▶ WORK REQUEST:
With the first line as the start and the line containing "and tm A 1 0." as the end, write out every line of the records exactly.

Records contained in a dataset
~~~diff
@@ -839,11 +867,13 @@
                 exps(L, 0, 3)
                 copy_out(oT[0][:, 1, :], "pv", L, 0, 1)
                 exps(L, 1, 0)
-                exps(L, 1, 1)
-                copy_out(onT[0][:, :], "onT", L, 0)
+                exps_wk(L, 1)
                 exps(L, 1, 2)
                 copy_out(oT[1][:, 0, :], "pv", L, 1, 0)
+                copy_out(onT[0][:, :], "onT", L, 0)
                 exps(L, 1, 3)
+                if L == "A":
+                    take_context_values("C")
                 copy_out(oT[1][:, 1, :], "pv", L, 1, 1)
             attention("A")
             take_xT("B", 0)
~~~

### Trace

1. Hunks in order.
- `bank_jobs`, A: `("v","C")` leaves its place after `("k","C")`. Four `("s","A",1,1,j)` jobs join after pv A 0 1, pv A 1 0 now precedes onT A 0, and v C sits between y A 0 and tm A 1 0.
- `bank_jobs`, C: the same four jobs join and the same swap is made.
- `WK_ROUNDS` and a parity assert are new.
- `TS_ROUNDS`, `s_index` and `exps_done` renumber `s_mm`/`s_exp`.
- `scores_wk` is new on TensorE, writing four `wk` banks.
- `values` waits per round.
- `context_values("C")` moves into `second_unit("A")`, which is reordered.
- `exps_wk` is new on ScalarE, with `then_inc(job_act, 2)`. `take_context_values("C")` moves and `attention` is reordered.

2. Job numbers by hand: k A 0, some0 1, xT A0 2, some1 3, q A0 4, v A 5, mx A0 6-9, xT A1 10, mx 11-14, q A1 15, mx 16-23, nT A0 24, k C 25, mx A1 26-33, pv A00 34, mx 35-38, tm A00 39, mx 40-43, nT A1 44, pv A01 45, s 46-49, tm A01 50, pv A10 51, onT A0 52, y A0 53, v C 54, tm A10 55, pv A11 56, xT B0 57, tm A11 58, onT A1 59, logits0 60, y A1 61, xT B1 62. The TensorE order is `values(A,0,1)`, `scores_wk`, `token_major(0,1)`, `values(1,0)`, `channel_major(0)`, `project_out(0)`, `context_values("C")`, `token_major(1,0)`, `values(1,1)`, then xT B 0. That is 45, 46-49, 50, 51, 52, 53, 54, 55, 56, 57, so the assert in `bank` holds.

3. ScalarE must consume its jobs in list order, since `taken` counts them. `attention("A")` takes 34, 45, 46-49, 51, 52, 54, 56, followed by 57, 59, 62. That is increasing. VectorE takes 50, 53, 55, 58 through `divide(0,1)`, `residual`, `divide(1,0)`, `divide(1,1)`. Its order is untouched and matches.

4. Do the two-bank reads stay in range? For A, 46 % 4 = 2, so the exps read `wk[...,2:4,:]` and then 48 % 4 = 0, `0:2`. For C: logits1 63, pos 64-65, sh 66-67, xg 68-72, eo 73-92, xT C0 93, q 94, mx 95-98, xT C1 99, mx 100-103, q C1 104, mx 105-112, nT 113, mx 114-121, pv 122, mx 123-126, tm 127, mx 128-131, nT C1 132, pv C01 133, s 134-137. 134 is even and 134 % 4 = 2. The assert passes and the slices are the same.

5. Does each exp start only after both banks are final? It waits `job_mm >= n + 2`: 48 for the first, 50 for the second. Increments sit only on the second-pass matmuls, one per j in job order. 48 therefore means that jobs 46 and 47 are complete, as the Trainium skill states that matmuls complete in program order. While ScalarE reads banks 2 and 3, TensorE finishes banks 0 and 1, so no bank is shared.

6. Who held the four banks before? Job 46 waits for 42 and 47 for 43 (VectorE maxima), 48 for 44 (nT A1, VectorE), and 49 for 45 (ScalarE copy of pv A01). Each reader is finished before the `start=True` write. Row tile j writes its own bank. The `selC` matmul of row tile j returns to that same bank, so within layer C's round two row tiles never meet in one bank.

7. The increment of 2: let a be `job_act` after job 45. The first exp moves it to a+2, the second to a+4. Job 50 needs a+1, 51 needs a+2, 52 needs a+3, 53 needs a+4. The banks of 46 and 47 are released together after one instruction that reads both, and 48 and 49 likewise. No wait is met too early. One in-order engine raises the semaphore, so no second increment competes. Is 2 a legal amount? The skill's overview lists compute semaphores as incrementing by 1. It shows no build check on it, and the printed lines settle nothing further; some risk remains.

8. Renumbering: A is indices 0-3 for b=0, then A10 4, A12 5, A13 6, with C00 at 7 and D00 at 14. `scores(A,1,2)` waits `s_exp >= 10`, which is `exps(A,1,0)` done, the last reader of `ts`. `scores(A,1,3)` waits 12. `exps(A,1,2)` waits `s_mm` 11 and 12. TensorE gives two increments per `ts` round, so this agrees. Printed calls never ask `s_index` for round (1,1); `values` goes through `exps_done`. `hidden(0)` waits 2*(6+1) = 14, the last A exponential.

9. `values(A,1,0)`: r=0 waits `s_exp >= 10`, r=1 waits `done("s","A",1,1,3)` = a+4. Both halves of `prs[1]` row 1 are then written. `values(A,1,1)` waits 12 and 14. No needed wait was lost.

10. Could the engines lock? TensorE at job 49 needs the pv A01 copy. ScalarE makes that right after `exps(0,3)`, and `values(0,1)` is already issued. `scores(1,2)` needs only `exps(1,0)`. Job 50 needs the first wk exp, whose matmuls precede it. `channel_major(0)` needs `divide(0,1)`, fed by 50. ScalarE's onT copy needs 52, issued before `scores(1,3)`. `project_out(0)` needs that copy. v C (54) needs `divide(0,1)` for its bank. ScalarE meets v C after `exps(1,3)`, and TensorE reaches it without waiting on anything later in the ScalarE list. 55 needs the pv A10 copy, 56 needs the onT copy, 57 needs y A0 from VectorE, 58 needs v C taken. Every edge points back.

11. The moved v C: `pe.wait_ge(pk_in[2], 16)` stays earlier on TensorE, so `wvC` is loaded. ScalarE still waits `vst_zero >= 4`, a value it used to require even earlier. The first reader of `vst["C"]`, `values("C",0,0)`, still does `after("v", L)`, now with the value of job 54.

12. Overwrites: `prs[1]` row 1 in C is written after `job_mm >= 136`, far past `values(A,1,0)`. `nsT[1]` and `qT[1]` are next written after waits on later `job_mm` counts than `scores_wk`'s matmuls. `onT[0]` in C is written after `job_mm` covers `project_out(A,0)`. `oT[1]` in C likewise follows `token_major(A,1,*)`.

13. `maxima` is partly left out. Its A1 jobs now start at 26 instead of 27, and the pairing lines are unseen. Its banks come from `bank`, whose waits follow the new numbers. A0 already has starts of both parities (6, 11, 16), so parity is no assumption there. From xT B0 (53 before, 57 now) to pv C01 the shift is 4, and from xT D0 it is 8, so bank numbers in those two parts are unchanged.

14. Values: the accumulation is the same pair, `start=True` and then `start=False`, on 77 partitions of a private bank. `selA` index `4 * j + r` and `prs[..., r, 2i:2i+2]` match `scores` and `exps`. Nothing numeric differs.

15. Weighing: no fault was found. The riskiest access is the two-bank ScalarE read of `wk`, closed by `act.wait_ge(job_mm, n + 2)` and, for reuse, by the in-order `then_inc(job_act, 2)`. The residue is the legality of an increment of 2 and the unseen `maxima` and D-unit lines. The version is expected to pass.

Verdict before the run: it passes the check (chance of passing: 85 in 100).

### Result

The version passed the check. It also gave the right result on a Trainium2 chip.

▶ THE COMPLETED TASK:
~~~diff
@@ -839,11 +867,13 @@
                 exps(L, 0, 3)
                 copy_out(oT[0][:, 1, :], "pv", L, 0, 1)
                 exps(L, 1, 0)
-                exps(L, 1, 1)
-                copy_out(onT[0][:, :], "onT", L, 0)
+                exps_wk(L, 1)
                 exps(L, 1, 2)
                 copy_out(oT[1][:, 0, :], "pv", L, 1, 0)
+                copy_out(onT[0][:, :], "onT", L, 0)
                 exps(L, 1, 3)
+                if L == "A":
+                    take_context_values("C")
                 copy_out(oT[1][:, 1, :], "pv", L, 1, 1)
             attention("A")
             take_xT("B", 0)
~~~

### Trace

1. Hunks in order.
- `bank_jobs`, A: `("v","C")` leaves its place after `("k","C")`. Four `("s","A",1,1,j)` jobs join after pv A 0 1, pv A 1 0 now precedes onT A 0, and v C sits between y A 0 and tm A 1 0.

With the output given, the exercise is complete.